Managerial risk perceptions of international entry-mode strategies: The interaction effect of control and capability

David Forlani, Madhavan Parthasarathy, Susan M. Keaveney
International Marketing Review Vol. 25 Issue 3, p. 292-311

Purpose – The primary purpose of this paper is to investigate how opportunity for control and firm capability interact to moderate the amount of risk that managers associate with various international entry-mode strategies. A secondary goal is to investigate how managers perceive the need to retain control over three core functional areas (marketing, production, and R&D) when making entry-mode decisions.
Design/methodology/approach – A field experiment design was implemented in a sample of US business owner/executives. Using an online data collection method, the study asked a sample of small-business owners and managers to assess the amount of risk they associated with three modes of entering the Japanese market: non-ownership (export), equal partnership (50/50 joint-venture), and sole-ownership. They were also asked how much control they needed to retain over R&D, production, and marketing for the venture to be successful.
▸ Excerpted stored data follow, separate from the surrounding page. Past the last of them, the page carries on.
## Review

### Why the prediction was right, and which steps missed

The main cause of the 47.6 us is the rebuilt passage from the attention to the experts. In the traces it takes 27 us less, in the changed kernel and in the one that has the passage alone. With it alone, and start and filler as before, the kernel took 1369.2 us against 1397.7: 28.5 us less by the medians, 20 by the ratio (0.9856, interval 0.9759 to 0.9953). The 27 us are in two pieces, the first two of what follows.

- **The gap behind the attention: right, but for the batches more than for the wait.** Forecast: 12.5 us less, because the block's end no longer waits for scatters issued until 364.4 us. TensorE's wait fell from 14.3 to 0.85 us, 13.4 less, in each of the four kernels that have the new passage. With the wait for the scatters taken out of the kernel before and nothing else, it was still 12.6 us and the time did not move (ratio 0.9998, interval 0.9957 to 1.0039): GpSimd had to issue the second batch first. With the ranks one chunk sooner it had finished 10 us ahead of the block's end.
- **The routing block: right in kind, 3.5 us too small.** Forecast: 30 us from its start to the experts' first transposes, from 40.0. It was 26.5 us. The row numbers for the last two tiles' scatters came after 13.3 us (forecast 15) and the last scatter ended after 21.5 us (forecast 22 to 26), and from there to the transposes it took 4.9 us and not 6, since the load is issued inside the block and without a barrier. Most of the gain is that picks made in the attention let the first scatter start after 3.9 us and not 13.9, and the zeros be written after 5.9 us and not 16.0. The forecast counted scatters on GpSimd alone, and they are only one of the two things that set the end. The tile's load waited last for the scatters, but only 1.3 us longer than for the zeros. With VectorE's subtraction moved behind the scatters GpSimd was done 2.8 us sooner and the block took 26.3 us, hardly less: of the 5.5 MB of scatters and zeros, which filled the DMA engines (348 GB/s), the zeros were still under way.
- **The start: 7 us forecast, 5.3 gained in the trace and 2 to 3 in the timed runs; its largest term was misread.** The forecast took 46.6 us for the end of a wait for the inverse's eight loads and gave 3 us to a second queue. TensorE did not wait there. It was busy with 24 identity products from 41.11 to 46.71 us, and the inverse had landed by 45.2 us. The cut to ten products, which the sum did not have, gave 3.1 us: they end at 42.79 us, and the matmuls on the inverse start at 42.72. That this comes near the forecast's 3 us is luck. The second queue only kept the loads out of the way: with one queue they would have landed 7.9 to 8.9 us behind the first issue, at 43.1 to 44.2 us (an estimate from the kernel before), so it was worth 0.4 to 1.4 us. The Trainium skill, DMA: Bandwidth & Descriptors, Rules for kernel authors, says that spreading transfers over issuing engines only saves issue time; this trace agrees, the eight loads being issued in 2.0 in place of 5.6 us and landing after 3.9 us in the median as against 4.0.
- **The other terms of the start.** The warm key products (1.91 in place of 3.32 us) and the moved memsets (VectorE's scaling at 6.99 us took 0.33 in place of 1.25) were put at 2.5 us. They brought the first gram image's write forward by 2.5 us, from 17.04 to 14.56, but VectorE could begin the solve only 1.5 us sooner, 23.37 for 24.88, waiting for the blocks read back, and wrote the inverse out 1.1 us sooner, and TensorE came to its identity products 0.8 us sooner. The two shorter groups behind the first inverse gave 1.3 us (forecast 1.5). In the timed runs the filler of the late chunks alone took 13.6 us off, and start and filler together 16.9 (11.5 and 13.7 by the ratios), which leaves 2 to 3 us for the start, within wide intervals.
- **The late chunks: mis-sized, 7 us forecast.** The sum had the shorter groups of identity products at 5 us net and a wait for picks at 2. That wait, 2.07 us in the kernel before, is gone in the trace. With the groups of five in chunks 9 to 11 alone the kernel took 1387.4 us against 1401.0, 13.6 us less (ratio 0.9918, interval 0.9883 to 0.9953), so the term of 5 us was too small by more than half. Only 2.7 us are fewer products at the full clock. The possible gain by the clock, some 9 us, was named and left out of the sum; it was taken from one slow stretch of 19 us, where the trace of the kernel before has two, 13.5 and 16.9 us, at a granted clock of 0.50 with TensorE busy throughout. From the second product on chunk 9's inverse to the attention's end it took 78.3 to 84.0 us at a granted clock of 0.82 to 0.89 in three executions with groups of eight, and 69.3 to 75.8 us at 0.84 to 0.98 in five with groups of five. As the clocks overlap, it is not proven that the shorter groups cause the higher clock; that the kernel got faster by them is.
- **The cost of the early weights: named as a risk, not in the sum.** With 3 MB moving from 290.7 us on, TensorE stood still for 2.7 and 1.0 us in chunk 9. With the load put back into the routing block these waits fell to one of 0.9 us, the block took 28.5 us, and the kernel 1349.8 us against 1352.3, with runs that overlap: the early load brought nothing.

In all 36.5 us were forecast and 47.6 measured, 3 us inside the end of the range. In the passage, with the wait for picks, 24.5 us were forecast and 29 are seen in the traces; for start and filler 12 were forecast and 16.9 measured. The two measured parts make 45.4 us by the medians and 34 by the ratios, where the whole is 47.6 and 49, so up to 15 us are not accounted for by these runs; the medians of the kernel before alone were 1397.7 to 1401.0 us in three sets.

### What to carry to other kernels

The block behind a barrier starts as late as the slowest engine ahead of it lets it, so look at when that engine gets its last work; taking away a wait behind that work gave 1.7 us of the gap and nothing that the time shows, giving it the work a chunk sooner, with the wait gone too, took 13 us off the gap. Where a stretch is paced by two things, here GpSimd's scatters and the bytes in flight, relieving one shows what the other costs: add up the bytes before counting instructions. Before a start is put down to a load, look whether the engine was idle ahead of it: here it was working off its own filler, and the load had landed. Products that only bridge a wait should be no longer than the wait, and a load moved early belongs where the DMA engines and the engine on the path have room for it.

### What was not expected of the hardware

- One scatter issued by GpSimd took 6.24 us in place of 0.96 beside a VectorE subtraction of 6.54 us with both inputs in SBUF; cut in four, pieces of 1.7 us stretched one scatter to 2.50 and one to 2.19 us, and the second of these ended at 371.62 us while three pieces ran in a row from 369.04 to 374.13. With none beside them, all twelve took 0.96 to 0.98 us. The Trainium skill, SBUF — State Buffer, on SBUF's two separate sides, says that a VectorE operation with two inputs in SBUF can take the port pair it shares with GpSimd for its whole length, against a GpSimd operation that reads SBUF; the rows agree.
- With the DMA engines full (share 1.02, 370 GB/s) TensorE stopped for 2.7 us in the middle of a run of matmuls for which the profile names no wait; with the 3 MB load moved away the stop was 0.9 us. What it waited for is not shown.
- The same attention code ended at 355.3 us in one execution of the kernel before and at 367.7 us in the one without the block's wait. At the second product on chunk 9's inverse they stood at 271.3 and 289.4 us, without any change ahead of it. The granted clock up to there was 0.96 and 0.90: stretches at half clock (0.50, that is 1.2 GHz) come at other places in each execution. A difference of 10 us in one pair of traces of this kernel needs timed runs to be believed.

Findings – Ownership-provided control interacts with capability to influence managerial risk perceptions. Managers in lower-capability firms see the least risk in the non-ownership entry mode while those in higher-capability firms see the least risk in the equal-partnership entry mode. Managers believe that for a new venture in a foreign market to be successful, control should be retained over the R&D function, regardless of entry mode.
Research limitations/implications – The findings appear to reconcile some of the conflicting predictions of the transaction cost and resource-based theoretical perspectives, because it appears that international managers consider both control (internationalization theory) and capability (resource-based theory) when judging the perceived risk of an entry strategy.
Practical implications – For firms that are incapable of managing in an international context, a low-control no-ownership entry mode is perceived as the least risky approach; for firms that have some capability for international management, then a partial-ownership mode such as a 50/50 joint-venture is perceived as having lower risk than no-ownership. In non-ownership and joint-venture type entry modes, managers are more apt to outsource the marketing function to an agent/partner, but not R&D. In contrast, managers believe that marketing needs to be maintained in-house when utilizing a sole-ownership entry mode.
Originality/value – By illustrating the role of perceived risk in foreign-market entry-mode decisions and demonstrating how capabilities interact with ownership-provided control to moderate these perceptions, the paper’s findings suggest that managers’ risk perceptions may mediate the effects of firm-specific factors, and thus contributes significantly to both theory and practice.